When there seemed to be nothing more that they could do, they
went out again into the fresh bright morning.
"We'll go into the garden now," said Peter. But somehow they
couldn't find the garden. They went round the house and round the
house. The yard occupied the back, and across it were stables and
outbuildings. On the other three sides the house stood simply in a
field, without a yard of garden to divide it from the short smooth
turf. And yet they had certainly seen the garden wall the night
before.
It was a hilly country. Down below they could see the line of
the railway, and the black yawning mouth of a tunnel. The station
was out of sight. There was a great bridge with tall arches running
across one end of the valley.
"Never mind the garden," said Peter; "let's go down and look
at the railway. There might be trains passing."
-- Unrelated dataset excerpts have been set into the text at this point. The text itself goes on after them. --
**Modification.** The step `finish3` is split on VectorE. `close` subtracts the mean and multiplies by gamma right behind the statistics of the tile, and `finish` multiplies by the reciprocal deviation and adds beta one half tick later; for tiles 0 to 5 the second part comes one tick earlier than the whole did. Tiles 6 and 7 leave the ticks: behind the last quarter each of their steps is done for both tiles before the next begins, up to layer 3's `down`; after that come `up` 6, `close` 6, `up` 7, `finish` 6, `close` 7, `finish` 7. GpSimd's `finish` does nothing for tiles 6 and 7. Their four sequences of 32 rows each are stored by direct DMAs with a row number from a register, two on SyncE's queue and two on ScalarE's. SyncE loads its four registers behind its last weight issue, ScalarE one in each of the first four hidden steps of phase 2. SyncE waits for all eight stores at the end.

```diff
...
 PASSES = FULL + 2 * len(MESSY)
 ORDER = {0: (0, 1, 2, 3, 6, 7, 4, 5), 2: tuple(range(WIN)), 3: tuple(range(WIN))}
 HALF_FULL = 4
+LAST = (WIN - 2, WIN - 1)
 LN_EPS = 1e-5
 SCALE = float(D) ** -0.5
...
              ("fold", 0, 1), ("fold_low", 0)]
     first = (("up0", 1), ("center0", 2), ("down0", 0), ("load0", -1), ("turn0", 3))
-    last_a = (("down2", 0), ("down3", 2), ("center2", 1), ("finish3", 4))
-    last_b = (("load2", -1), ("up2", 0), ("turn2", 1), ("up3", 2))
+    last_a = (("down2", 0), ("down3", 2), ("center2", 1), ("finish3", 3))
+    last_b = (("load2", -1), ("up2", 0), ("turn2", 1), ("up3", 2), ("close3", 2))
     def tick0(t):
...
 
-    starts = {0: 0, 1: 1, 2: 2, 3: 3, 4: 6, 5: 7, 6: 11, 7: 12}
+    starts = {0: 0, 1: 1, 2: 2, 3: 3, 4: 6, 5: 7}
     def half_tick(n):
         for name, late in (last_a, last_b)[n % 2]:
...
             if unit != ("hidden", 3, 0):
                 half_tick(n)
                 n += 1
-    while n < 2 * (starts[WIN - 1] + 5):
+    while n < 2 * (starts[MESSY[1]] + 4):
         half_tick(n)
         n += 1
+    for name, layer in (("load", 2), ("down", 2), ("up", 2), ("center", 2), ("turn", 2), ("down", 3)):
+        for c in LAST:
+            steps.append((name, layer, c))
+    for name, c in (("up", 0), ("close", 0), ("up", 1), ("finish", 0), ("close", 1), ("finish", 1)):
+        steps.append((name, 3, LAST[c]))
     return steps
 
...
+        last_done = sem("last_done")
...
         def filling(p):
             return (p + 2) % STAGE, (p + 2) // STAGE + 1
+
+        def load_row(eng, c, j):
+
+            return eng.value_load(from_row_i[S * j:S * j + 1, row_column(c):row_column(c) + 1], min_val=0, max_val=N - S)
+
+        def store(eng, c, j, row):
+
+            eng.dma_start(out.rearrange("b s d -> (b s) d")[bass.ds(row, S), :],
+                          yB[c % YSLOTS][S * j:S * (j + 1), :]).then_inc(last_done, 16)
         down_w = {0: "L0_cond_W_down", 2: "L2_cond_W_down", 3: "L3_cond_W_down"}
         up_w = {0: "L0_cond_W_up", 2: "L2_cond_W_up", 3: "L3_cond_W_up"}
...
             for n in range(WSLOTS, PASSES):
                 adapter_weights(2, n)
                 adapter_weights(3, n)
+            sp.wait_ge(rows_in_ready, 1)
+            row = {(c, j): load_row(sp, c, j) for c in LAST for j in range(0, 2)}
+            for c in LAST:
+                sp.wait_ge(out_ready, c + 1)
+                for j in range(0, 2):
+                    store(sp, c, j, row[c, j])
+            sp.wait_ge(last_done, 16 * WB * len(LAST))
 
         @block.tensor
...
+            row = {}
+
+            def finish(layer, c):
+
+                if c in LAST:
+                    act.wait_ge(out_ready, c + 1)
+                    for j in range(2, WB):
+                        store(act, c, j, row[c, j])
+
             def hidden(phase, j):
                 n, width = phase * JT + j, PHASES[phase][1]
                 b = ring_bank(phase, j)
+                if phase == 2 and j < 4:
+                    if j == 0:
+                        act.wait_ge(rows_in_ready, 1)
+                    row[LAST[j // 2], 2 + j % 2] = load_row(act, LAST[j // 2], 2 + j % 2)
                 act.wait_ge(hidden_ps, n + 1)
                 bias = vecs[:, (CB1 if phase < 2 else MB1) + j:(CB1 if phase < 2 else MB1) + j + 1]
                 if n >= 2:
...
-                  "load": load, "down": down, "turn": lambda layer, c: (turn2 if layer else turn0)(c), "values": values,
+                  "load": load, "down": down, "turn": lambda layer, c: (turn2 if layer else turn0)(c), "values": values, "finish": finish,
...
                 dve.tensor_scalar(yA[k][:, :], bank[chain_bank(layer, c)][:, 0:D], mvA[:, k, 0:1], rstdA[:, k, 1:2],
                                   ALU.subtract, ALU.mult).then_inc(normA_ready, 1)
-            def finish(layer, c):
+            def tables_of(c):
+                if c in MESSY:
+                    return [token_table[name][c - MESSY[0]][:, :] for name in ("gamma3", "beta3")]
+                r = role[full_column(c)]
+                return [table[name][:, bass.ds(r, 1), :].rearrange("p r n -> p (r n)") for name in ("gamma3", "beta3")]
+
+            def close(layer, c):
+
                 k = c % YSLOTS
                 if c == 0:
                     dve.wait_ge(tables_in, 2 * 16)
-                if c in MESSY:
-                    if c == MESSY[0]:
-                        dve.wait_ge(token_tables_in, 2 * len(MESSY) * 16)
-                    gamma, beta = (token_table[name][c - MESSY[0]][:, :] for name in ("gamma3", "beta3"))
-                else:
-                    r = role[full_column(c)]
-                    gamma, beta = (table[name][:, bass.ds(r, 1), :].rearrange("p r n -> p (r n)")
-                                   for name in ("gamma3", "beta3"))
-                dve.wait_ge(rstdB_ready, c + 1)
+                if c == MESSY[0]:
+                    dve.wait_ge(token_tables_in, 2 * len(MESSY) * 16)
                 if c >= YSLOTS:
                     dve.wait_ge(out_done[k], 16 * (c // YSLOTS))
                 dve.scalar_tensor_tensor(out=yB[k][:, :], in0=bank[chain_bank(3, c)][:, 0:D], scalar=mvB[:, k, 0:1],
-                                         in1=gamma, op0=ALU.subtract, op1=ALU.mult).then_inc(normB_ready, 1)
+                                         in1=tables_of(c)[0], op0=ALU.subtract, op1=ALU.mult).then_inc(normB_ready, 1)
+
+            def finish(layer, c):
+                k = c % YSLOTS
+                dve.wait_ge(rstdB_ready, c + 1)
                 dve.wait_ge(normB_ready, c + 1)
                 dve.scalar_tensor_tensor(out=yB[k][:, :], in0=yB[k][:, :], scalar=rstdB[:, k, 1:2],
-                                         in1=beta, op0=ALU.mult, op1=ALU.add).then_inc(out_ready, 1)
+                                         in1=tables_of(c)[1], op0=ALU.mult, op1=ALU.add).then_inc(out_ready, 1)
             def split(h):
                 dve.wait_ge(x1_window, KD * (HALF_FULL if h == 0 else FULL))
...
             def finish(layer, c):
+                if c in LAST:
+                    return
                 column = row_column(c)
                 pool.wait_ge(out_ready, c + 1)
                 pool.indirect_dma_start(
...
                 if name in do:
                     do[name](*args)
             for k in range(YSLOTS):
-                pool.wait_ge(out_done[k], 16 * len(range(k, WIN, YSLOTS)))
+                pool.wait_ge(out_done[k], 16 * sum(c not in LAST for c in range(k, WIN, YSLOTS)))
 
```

"We can see them from here," said Roberta, slowly; "let's sit
down a bit."
So they all sat down on a great flat grey stone that had
pushed itself up out of the grass; it was one of many that lay
about on the hillside, and when Mother came out to look for them at
eight o'clock, she found them deeply asleep in a contented,
sun-warmed bunch.
They had made an excellent fire, and had set the kettle on it
at about half-past five. So that by eight the fire had been out for
some time, the water had all boiled away, and the bottom was burned
out of the kettle. Also they had not thought of washing the
crockery before they set the table.
"But it doesn't matter—the cups and saucers, I mean," said
Mother. "Because I've found another room—I'd quite forgotten there
was one. And it's magic! And I've boiled the water for tea in a
saucepan."
The forgotten room opened out of the kitchen. In the
agitation and half darkness the night before its door had been
mistaken for a cupboard's. It was a little square room, and on its
table, all nicely set out, was a joint of cold roast beef, with
bread, butter, cheese, and a pie.
"Pie for breakfast!" cried Peter; "how perfectly
ripping!"
"It isn't pigeon-pie," said Mother; "it's only apple. Well,
this is the supper we ought to have had last night. And there was a
note from Mrs. Viney. Her son-in-law has broken his arm, and she
had to get home early. She's coming this morning at ten."